While the media kit jacket grabs attention with its sizzle, you must also provide steak. This is achieved by the contents of the kit, usually beginning with a news-centered press release. (Most media kits are developed in support of a news announcement.) Successful messaging calls for strategic framing of the announcement, backed by tactical delivery. Here are typical creative considerations.
  • Press releases by definition are journalistically developed. They move from the general to the specific, and benefit when the writer has a flair for creative expression but knows how to write successful press releases.
  • As a journalistic document, a press release will be "fact checked" by the media. So, claims made must be pre-tested to avoid embarrassment.
  • The best press release strategy is simplicity. If the message is complex (demonstrated in Step 2), use several press releases and backgrounders, all of them relatively short. The top press release -- the first one viewed when the media kit is opened -- should achieve it's mission in three pages or less, and offer a compelling headline.
  • Graphics are also appreciated by the media if they support the message. Because the Internet is a graphical powerhouse, editors always want photos and illustrations. But they don't want fluff (for example, a pretty model holding the product).
  • Many small, engineering-driven firms underestimate the importance of press release writing, delegating it to administrative staff. This is a mistake. Press releases succeed or fail for the same reasons that engineered products succeed or fail. Use a track record journalistic expert to write the content.

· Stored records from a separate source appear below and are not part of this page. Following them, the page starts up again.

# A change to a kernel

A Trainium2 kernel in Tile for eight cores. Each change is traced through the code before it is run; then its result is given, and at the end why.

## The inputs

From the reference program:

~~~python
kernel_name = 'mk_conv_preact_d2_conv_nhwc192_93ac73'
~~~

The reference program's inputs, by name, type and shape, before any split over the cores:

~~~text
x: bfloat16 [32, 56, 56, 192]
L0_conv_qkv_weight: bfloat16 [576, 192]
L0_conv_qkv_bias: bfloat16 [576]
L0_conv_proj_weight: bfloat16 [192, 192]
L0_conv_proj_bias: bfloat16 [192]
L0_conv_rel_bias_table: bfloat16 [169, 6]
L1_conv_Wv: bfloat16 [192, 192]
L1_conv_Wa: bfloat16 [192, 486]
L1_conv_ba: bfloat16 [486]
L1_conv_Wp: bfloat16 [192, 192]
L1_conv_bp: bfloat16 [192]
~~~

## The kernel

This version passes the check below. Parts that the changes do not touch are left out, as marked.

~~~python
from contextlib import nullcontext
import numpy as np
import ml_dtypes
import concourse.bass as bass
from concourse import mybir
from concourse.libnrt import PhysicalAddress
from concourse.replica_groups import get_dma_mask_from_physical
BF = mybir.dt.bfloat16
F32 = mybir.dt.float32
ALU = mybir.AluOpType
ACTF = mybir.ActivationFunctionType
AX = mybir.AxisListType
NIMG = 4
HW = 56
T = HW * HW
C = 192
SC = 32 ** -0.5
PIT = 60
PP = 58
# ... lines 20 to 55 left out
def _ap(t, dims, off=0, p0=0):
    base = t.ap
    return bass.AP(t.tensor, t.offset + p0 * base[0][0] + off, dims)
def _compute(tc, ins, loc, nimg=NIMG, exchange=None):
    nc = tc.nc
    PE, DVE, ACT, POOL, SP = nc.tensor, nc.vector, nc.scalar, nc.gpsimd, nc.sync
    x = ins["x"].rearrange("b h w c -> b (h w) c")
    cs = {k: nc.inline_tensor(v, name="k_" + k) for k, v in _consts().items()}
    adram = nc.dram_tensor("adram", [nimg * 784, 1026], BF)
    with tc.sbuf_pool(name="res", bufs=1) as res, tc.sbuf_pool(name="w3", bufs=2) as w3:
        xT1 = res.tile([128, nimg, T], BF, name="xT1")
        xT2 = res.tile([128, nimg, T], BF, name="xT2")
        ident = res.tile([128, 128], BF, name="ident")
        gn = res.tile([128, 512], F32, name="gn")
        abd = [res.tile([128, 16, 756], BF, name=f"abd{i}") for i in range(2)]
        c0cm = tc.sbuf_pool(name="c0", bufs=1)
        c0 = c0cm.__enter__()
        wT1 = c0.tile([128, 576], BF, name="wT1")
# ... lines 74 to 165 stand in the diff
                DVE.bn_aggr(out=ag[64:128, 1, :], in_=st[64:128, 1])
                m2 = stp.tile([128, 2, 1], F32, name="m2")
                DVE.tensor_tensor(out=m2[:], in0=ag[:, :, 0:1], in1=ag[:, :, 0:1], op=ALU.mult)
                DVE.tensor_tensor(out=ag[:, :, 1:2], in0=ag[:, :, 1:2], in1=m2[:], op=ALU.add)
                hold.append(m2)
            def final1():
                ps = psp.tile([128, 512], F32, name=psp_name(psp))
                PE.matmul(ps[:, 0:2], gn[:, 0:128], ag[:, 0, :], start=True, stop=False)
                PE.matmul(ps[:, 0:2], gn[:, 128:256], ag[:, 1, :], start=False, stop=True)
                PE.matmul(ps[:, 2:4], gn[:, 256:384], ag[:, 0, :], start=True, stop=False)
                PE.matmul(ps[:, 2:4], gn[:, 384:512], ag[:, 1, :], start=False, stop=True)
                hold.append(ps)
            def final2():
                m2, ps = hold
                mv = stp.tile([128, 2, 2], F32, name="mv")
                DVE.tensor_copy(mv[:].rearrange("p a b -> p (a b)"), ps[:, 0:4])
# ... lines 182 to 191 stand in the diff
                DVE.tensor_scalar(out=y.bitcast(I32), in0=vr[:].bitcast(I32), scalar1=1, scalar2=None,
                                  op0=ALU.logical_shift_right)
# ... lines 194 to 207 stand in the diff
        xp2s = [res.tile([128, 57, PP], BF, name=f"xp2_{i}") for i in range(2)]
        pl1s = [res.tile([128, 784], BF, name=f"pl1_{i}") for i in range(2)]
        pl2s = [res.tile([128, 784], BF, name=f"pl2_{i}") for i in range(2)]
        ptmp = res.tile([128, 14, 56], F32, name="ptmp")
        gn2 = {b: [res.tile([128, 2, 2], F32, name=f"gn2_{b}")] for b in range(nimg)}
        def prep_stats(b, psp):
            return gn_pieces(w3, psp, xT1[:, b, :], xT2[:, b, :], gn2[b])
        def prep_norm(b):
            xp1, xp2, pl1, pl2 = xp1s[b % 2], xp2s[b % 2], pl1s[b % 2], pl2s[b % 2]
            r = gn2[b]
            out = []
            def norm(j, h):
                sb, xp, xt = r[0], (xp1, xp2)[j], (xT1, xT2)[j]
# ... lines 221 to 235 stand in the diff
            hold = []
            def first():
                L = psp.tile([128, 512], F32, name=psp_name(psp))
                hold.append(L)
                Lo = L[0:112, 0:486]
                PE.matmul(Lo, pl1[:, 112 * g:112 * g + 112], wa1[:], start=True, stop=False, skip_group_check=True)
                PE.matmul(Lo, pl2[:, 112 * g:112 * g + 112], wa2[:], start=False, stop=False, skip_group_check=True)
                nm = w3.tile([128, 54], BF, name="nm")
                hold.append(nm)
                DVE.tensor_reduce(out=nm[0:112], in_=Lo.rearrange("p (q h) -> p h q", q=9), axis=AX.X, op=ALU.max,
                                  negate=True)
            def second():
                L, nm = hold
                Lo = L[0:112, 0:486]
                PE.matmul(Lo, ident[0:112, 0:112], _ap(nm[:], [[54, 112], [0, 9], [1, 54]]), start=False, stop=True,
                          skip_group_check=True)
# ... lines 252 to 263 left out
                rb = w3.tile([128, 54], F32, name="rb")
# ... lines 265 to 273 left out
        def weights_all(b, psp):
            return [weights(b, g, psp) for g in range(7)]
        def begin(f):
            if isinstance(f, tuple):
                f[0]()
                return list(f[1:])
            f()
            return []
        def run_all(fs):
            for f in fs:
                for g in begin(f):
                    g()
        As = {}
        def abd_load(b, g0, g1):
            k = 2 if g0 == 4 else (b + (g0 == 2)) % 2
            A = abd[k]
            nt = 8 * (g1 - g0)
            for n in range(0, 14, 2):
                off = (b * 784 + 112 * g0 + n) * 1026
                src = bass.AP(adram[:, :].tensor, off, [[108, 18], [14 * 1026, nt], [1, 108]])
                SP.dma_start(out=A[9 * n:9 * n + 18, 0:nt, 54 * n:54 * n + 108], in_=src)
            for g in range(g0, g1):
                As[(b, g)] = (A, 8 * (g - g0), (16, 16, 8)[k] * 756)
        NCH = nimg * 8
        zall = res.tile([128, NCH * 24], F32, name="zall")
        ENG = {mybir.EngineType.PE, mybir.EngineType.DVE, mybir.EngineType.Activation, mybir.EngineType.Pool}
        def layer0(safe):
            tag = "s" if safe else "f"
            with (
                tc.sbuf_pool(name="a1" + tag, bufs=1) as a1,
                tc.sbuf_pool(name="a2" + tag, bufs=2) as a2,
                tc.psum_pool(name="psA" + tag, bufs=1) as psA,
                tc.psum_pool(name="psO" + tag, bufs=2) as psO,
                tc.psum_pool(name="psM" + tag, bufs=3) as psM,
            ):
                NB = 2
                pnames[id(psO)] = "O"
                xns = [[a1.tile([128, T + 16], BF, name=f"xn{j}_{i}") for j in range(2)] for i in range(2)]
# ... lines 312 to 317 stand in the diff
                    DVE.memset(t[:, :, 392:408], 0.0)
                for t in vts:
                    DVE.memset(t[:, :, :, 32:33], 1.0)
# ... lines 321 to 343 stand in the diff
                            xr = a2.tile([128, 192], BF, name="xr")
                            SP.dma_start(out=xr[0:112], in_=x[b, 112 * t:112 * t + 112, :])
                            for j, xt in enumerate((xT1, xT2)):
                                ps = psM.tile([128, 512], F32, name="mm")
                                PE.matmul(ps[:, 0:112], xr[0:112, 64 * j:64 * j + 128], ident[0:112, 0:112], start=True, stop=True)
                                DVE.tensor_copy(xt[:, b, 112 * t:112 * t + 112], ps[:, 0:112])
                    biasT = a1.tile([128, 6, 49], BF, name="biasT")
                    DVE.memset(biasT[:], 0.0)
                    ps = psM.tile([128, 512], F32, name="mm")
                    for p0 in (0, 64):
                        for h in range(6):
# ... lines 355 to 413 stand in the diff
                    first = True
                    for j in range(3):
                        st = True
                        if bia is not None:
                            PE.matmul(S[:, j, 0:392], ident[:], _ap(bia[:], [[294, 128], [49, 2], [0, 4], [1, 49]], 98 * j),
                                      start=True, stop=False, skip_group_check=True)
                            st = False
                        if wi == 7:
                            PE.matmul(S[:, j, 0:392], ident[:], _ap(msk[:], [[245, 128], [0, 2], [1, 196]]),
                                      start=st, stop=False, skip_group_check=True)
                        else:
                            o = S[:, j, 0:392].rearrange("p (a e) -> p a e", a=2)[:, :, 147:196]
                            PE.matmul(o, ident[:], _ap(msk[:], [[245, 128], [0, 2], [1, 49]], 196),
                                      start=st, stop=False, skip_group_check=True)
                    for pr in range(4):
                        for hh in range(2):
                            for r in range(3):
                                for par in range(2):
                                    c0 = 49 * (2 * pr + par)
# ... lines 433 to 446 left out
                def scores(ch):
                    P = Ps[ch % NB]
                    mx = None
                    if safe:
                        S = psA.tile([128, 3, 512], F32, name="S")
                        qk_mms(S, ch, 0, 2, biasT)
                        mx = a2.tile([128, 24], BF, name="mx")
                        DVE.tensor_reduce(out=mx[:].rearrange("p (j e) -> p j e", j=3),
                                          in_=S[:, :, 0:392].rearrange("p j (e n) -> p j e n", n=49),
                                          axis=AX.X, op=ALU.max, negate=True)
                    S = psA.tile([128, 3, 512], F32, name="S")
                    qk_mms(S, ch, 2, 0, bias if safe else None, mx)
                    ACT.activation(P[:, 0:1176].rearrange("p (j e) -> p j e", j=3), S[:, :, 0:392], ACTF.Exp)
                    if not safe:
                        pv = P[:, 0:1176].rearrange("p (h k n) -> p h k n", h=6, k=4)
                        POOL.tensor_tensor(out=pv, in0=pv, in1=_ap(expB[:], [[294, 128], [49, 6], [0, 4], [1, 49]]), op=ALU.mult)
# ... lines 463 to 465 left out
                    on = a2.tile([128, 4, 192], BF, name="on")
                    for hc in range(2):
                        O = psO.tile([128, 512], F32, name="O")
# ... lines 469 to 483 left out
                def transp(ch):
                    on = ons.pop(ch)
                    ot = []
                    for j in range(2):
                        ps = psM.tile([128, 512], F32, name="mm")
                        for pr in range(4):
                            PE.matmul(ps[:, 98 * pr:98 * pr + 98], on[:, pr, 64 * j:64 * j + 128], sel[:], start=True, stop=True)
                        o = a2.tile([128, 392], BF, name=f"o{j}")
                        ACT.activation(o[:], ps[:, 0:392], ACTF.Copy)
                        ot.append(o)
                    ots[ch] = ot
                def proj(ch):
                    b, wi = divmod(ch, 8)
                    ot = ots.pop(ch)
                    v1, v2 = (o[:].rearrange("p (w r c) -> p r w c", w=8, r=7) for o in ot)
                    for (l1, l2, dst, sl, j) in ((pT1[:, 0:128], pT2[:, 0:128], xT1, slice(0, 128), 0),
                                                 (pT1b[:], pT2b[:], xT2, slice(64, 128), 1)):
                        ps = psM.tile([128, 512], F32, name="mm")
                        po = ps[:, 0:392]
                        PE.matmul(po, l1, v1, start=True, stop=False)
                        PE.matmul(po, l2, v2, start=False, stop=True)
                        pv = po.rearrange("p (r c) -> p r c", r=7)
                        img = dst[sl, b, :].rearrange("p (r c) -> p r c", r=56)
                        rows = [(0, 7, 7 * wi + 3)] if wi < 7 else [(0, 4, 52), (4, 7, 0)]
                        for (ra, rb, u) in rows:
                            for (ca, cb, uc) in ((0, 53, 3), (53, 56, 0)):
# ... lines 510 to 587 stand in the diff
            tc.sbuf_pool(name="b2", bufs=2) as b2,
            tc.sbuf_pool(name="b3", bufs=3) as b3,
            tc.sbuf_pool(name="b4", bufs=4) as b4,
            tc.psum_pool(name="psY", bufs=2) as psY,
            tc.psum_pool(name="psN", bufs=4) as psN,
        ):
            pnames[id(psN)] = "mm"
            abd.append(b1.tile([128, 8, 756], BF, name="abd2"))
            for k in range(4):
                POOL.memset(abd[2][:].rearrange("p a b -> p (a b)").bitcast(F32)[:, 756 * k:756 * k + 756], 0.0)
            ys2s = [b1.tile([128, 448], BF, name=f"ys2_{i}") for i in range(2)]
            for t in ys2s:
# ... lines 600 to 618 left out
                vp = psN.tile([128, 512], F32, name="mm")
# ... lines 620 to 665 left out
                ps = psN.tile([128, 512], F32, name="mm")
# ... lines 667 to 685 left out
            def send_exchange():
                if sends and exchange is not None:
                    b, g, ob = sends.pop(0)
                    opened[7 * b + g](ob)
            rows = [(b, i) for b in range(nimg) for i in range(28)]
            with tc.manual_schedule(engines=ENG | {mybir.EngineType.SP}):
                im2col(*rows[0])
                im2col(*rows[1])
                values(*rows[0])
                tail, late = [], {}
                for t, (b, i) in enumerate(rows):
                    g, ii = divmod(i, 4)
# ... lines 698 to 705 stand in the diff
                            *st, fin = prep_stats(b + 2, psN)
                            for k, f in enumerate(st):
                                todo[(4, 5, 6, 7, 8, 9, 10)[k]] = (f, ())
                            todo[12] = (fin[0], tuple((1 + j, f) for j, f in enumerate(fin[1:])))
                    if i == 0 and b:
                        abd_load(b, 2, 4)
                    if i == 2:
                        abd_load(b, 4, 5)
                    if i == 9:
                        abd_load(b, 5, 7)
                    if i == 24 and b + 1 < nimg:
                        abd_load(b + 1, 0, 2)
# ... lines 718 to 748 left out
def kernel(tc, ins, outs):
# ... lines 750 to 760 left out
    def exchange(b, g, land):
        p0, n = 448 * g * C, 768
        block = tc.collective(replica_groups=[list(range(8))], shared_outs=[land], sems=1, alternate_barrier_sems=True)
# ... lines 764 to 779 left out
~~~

You'll apply the same process to the other documents in the kit. Even background material needs to be journalistically driven so that it answers the primary questions likely to be asked by reporters, editors and analysts.

Okay, now you've got a media kit. What you do with it is also part of the creative process.

STEP 3:

Establish a distribution plan. The final step for creating your media kit was actually developed in Step 1: What is the distribution plan for the kit? Here are some of the typical options.

  • If the media kit supports the launch of a new product or service that is timed to coincide with a major industry event, create two lists of editors and analysts.
  • The first list follows the usual 80/20 rule: 80% of the press coverage usually comes from 20% of the reporters, editors and analysts that cover your market space. You will take special steps to get the kit into these hands before the industry event. If you don't know what to do, retain a seasoned PR pro.
  • The second list includes everyone else. These people will receive the kit in the mail (including e-mail) or in the press room among those stacks placed there by competitors and other firms in the industry. The graphics on your kit's cover will grab them with sizzle and your top news release headline will save the kit from an undignified trip to the trash can.

In Step 2, I mentioned that an agency created a novel media plan. This is a chip that could speak for itself. The plan was entirely surgical. Appointments were made only with the top editors and analysts who were then visited by a single spokesperson. But the chip was the real spokesperson. Its silver-dollar sized demonstrator was placed without fanfare on the editor's desk and turned on. For the next 20 seconds or so, the chip recorded the conversation. "How's the family, Steve?" Then, the playback button was pressed and the editor, hearing his or her distinct voice come out of a sliver of silicon, sat in awed amazement. Then the paper kit was handed over, together with working samples of the chip.

Even if your news is not nearly as novel, the foregoing steps yield assurance that you've put your best foot forward. Beyond these typical steps, be sure to offer the media kit at your company's Web site, attached to your press center or news page. If the news is worth the attention of surfers who arrive at your top landing page, your webmaster should include a banner or button that leads to a news page. There are many ways to handle content, but the best includes incisive call-to-action copywriting bolstered by one-time registration to download a full or partial media kit as a PDF. The inbound marketing options should be discussed during Step 1, in a process that I call "find and convert" surfers to customers.

Of course, there are many more considerations, but you now have the basics. Media kit creation is strategically important. Do the job right the first time. Get an active retiree to help.

If you'd like an opinion on specific needs, please outline those needs in the comments section and I'll address them.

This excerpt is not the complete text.